Within the framework of a 4IR that is modifying the traditional paradigms of social coexistence, education and work, educational institutions ratify their importance as the main trainers of human talent of excellence. The fulfillment of their mission must consider, perhaps as never before, laying the necessary bridges to unite economic growth with development and social welfare under inclusive and sustainable paradigms. It is an enterprise that requires, unquestionably, the commitment and collaboration of various sectors.

An enterprise with a long-term vision, allied with different sectors and actors, will be able to influence the formulation of public policies that allow Mexico’s public technological superior education to bring about greater levels of competitiveness and quality of life for current and future generations.
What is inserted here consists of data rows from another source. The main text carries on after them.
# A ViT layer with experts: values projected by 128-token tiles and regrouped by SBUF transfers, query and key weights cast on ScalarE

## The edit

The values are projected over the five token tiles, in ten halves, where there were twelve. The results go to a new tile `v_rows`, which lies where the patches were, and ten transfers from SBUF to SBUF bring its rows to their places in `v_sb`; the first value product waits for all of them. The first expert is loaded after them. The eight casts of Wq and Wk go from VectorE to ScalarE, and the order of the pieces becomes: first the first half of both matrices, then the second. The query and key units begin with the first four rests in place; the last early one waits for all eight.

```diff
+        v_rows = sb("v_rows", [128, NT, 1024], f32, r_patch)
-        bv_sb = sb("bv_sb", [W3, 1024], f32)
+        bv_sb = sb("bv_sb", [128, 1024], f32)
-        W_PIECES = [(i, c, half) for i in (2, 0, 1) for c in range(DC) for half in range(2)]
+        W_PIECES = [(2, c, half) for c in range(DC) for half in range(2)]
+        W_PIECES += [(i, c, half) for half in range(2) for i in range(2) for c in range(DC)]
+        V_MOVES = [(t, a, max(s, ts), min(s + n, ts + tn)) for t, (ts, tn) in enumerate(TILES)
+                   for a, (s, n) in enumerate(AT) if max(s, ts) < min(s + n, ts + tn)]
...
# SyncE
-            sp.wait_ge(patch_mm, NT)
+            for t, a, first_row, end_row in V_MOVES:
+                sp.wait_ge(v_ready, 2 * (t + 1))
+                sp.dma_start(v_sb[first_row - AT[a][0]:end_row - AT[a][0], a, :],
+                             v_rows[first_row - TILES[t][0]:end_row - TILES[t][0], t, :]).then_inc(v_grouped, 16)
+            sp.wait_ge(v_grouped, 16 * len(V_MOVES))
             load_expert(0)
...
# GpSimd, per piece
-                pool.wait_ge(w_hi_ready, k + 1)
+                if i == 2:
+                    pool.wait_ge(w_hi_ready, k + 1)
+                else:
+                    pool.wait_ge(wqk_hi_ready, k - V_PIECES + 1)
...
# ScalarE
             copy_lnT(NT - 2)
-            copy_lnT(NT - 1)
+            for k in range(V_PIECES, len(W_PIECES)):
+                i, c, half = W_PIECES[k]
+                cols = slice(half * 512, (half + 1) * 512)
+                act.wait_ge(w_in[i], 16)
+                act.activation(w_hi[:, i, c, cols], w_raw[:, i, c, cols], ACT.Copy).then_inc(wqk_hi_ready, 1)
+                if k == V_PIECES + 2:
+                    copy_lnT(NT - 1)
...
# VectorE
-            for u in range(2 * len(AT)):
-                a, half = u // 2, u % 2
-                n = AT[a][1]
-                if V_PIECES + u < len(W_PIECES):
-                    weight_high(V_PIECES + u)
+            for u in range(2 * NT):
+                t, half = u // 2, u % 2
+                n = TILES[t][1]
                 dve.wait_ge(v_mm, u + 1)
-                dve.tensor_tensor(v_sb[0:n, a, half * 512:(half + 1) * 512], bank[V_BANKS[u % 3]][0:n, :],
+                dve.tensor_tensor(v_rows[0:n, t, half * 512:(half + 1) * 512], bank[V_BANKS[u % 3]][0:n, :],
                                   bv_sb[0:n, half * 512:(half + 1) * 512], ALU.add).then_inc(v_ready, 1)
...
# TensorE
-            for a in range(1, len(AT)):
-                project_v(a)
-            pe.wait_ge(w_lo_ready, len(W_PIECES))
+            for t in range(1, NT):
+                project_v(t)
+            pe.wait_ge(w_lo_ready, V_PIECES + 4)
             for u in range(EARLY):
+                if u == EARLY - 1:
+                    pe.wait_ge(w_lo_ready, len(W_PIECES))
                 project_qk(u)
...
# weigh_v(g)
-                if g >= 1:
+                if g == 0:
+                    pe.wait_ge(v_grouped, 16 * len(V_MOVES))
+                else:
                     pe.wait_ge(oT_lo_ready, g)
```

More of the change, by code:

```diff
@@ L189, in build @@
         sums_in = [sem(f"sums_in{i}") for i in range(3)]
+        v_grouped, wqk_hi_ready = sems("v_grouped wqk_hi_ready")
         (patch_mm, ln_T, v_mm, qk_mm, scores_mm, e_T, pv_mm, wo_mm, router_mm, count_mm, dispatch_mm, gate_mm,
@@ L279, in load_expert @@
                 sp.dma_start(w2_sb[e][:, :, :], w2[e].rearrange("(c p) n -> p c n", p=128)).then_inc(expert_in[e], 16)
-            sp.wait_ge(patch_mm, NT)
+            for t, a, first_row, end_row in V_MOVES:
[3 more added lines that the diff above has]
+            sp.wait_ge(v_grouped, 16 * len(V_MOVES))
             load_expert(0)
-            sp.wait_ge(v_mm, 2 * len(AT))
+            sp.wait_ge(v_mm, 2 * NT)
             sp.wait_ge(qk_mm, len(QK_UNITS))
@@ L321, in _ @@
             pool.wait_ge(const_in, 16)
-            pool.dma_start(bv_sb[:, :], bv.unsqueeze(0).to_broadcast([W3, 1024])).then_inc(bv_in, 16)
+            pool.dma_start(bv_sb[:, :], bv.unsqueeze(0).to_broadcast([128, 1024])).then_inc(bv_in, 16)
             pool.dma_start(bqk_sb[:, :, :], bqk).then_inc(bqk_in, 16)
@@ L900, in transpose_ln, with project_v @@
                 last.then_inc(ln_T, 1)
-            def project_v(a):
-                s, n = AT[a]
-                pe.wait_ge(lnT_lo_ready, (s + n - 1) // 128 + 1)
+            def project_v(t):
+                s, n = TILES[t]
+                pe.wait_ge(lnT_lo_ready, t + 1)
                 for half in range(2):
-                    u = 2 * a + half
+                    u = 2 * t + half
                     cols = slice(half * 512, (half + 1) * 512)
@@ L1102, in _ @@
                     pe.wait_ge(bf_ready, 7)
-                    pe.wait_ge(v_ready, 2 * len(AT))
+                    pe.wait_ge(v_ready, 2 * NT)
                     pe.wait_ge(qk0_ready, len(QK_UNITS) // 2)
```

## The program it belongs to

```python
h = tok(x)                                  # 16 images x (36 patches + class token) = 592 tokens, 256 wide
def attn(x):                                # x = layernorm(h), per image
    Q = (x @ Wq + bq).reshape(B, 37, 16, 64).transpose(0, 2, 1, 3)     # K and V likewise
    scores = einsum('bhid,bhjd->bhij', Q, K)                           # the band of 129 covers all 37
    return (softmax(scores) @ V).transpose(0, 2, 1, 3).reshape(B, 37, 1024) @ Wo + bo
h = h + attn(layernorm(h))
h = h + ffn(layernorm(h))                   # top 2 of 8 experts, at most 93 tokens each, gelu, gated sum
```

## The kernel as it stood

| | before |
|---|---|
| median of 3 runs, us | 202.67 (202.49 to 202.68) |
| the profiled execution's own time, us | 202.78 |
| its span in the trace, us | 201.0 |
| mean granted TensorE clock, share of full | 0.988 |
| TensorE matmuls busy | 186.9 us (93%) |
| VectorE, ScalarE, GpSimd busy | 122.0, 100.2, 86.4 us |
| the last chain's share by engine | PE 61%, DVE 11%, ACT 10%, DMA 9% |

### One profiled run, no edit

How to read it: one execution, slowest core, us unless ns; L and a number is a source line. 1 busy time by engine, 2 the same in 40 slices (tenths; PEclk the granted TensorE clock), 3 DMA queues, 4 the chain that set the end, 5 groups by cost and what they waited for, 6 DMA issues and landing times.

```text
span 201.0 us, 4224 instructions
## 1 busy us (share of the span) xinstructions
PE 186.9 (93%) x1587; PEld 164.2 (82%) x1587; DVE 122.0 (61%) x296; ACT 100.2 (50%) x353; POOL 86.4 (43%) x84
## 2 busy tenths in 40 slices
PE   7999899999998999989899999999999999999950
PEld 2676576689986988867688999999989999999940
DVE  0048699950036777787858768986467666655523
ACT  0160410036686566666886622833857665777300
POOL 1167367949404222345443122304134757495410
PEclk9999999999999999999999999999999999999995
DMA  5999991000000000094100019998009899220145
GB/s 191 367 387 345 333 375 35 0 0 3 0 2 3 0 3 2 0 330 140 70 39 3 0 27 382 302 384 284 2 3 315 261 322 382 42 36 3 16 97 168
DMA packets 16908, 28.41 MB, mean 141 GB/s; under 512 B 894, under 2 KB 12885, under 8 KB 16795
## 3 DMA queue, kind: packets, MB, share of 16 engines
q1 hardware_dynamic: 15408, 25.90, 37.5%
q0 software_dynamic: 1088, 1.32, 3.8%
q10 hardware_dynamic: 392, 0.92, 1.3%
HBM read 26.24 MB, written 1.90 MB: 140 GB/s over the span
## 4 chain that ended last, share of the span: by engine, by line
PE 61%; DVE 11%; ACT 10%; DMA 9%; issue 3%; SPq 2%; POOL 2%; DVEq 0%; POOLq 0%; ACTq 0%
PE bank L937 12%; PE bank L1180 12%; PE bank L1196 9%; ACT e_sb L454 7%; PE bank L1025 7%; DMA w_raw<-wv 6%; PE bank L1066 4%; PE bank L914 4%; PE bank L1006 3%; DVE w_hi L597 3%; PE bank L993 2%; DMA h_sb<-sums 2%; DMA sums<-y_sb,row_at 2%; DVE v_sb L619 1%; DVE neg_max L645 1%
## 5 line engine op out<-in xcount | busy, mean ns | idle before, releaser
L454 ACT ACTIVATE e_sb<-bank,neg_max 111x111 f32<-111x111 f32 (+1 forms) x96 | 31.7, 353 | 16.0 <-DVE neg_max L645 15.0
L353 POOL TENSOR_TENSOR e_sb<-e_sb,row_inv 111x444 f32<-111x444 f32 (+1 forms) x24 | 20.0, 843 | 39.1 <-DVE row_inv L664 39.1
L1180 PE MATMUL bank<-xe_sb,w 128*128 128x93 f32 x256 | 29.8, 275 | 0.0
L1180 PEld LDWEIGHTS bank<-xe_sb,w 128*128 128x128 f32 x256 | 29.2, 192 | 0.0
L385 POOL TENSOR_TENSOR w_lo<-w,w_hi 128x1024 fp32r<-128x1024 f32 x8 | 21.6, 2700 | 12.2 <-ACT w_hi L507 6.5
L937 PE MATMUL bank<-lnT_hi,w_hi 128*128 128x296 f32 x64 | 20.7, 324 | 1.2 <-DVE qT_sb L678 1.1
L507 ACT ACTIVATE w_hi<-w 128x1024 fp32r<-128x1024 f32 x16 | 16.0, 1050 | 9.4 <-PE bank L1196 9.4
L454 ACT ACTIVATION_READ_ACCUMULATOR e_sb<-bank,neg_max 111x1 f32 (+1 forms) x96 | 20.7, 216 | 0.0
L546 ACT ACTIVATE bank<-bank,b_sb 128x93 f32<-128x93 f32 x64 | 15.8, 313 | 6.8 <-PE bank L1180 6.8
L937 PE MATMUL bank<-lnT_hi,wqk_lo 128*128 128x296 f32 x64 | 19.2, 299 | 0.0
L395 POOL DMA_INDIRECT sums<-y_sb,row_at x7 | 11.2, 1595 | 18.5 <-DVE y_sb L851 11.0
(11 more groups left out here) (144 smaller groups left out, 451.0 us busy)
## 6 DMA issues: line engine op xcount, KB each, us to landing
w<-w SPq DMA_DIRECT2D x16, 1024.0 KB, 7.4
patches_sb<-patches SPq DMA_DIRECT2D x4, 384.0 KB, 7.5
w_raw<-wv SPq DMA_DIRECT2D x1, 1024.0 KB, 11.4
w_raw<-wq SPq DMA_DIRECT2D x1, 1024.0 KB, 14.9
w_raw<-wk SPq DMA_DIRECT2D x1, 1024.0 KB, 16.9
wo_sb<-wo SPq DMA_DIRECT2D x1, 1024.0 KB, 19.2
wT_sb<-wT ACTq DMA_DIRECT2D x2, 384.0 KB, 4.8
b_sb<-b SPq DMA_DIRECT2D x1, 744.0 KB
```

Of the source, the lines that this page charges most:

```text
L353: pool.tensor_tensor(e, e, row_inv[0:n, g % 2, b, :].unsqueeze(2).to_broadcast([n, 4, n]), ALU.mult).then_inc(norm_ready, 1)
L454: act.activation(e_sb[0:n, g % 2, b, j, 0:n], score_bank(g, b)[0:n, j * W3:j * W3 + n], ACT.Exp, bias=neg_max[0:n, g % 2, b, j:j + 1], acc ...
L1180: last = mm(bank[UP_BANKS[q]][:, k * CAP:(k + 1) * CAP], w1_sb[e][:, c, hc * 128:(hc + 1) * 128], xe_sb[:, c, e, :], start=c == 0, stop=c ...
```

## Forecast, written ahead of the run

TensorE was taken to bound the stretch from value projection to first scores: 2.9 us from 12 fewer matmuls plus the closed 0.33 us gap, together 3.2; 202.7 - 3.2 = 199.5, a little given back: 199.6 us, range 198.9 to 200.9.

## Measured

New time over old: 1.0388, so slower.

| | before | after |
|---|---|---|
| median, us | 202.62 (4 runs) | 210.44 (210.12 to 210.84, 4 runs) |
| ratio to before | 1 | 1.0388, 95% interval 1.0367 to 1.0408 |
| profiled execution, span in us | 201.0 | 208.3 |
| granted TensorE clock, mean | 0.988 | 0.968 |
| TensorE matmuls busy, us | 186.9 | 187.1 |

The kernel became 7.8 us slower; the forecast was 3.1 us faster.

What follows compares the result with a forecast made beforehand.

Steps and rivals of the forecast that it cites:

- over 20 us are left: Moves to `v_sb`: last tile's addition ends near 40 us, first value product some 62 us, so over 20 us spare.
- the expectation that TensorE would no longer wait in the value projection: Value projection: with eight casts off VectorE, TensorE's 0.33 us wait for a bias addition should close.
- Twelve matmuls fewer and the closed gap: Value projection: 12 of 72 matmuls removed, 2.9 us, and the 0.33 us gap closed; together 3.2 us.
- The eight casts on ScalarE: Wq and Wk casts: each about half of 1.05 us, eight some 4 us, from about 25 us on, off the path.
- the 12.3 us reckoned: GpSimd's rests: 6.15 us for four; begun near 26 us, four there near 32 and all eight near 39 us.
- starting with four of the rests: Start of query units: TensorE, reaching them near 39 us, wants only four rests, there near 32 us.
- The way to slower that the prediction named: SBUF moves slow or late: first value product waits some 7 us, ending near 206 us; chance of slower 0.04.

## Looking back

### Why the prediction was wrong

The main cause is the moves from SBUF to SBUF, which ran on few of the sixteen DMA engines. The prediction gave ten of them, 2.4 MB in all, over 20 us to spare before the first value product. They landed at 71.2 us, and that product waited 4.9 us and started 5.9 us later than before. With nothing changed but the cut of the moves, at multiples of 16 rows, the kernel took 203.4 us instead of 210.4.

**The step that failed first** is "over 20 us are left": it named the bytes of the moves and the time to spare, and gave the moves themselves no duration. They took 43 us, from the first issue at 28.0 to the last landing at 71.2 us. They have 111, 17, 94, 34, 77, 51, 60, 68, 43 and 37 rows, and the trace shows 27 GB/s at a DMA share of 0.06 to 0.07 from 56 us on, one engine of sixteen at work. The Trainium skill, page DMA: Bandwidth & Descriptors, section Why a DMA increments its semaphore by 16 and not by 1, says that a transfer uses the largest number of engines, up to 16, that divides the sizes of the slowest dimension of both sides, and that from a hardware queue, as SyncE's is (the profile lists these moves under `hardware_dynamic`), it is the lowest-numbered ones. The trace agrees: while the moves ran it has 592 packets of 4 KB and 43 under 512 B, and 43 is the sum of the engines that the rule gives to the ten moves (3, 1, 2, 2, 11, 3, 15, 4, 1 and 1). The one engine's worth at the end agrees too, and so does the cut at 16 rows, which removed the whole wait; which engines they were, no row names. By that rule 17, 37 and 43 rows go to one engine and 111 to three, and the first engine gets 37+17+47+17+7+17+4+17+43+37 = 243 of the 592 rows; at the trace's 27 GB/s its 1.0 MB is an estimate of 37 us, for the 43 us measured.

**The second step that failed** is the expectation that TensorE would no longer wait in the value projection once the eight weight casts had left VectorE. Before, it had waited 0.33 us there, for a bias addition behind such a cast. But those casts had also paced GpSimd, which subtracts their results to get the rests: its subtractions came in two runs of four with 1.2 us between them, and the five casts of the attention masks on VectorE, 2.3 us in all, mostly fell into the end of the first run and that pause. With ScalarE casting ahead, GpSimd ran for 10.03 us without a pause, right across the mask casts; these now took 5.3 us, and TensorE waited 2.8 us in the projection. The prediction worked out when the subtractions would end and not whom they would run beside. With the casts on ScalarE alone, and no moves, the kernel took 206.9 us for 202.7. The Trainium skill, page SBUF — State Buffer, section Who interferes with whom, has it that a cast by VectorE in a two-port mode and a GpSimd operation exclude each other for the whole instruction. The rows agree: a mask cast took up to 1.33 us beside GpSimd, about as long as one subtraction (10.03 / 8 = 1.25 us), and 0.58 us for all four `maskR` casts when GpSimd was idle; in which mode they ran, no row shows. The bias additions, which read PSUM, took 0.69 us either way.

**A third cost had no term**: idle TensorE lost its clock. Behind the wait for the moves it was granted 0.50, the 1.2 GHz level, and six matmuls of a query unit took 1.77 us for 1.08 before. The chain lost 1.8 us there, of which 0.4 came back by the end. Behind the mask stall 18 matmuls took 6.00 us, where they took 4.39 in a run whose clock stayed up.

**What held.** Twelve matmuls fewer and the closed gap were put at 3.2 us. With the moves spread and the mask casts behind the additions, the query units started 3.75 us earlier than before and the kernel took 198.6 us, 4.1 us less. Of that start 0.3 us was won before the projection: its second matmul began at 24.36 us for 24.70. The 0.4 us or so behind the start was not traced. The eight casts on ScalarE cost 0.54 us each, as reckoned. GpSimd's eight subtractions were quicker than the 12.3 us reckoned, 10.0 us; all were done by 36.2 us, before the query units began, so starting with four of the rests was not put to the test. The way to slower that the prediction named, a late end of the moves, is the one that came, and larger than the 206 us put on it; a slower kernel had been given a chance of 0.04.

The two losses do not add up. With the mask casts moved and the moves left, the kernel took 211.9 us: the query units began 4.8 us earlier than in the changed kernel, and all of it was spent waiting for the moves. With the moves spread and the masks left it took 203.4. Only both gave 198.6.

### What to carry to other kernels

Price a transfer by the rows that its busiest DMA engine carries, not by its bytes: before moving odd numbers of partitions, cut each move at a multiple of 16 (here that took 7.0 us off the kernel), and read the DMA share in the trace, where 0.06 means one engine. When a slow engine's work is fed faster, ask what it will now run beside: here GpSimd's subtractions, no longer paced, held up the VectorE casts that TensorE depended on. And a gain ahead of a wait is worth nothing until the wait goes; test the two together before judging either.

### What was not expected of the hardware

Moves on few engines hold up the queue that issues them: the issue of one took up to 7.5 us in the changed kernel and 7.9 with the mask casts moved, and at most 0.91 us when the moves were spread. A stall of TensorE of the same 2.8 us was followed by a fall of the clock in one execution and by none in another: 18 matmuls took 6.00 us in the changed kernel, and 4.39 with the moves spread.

1 Institutions refers to the number of schools accounted for regardless of the number of units that comprise them, in: General Directorate of Planning, Programming and Educational Statistics, SEP, Main figures of the National Education System 2017-2018, SEP, Mexico, 2018.
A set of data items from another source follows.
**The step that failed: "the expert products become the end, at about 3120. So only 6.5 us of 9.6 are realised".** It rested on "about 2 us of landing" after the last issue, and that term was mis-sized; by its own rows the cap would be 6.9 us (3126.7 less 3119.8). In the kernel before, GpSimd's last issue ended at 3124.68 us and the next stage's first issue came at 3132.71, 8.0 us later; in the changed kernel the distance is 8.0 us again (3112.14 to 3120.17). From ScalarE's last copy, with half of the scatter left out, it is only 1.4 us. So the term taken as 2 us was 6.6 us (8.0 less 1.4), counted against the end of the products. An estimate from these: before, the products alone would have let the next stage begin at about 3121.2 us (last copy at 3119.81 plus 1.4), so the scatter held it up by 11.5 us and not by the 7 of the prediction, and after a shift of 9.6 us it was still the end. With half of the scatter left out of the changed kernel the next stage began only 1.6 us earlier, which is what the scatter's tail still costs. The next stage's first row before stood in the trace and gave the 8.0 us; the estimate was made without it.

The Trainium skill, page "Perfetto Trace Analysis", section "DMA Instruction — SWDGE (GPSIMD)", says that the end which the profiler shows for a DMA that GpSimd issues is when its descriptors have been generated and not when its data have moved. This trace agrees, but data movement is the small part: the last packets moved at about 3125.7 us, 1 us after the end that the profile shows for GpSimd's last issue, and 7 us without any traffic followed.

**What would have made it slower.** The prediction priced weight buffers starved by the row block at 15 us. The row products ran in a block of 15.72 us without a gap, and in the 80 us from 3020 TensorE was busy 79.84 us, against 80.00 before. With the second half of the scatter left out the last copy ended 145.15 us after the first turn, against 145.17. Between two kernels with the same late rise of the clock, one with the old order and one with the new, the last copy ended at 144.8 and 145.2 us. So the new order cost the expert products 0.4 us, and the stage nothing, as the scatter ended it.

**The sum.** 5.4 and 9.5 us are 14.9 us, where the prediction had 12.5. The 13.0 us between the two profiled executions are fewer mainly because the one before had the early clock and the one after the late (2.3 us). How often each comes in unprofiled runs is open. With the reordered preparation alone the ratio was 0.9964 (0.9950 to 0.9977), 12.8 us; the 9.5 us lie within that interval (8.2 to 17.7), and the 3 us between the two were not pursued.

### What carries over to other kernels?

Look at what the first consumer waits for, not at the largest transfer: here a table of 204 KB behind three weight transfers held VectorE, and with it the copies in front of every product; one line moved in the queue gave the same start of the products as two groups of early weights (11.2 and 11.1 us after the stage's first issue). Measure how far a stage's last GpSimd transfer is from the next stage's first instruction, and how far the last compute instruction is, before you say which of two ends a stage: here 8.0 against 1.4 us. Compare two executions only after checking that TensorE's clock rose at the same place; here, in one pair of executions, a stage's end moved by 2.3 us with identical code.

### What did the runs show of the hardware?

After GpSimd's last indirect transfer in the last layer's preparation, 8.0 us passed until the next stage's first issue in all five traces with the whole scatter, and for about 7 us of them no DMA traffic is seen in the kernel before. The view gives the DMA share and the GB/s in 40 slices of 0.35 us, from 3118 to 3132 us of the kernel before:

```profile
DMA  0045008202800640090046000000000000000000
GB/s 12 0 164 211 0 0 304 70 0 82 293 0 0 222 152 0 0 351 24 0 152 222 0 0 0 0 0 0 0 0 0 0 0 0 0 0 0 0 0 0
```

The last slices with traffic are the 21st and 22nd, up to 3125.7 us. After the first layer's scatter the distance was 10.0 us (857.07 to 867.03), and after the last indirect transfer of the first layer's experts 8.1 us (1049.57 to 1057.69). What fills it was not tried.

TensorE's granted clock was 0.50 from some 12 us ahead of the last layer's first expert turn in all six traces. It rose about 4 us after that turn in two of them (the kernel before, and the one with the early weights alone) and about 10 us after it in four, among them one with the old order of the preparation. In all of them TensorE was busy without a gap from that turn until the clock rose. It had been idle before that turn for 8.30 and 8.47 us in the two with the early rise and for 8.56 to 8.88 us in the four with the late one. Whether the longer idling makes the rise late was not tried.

2 It includes enrollment in both the in-classroom and distance-education modalities. Idem.

Dr Mario Alberto Rodríguez Casas is general director of the Instituto Politécnico Nacional. He is a biochemical engineer from the IPN National School of Biological Sciences and has a Master´s and a PhD specialising in biochemistry. He holds a Master´s in management and university policy from the Polytechnic University of Cataluña, and a Diploma in senior management from the Universities of Nebrija and Polytechnic of Cataluña. From 1987, he was head of the IPN Department of Biochemistry by the Division of Medical-Biological Sciences and the Academic Design Division and Educational Research, and has also served as director of the National School of Biological Sciences. Mario Alberto Rodríguez Casas has been both an undergraduate and postgraduate professor at IPN, at the National Autonomous University of Mexico (UNAM) and the Autonomous Metropolitan University (UAM). He is a researcher in the field of genetic engineering and advanced cancer immunotherapy, and author of five books.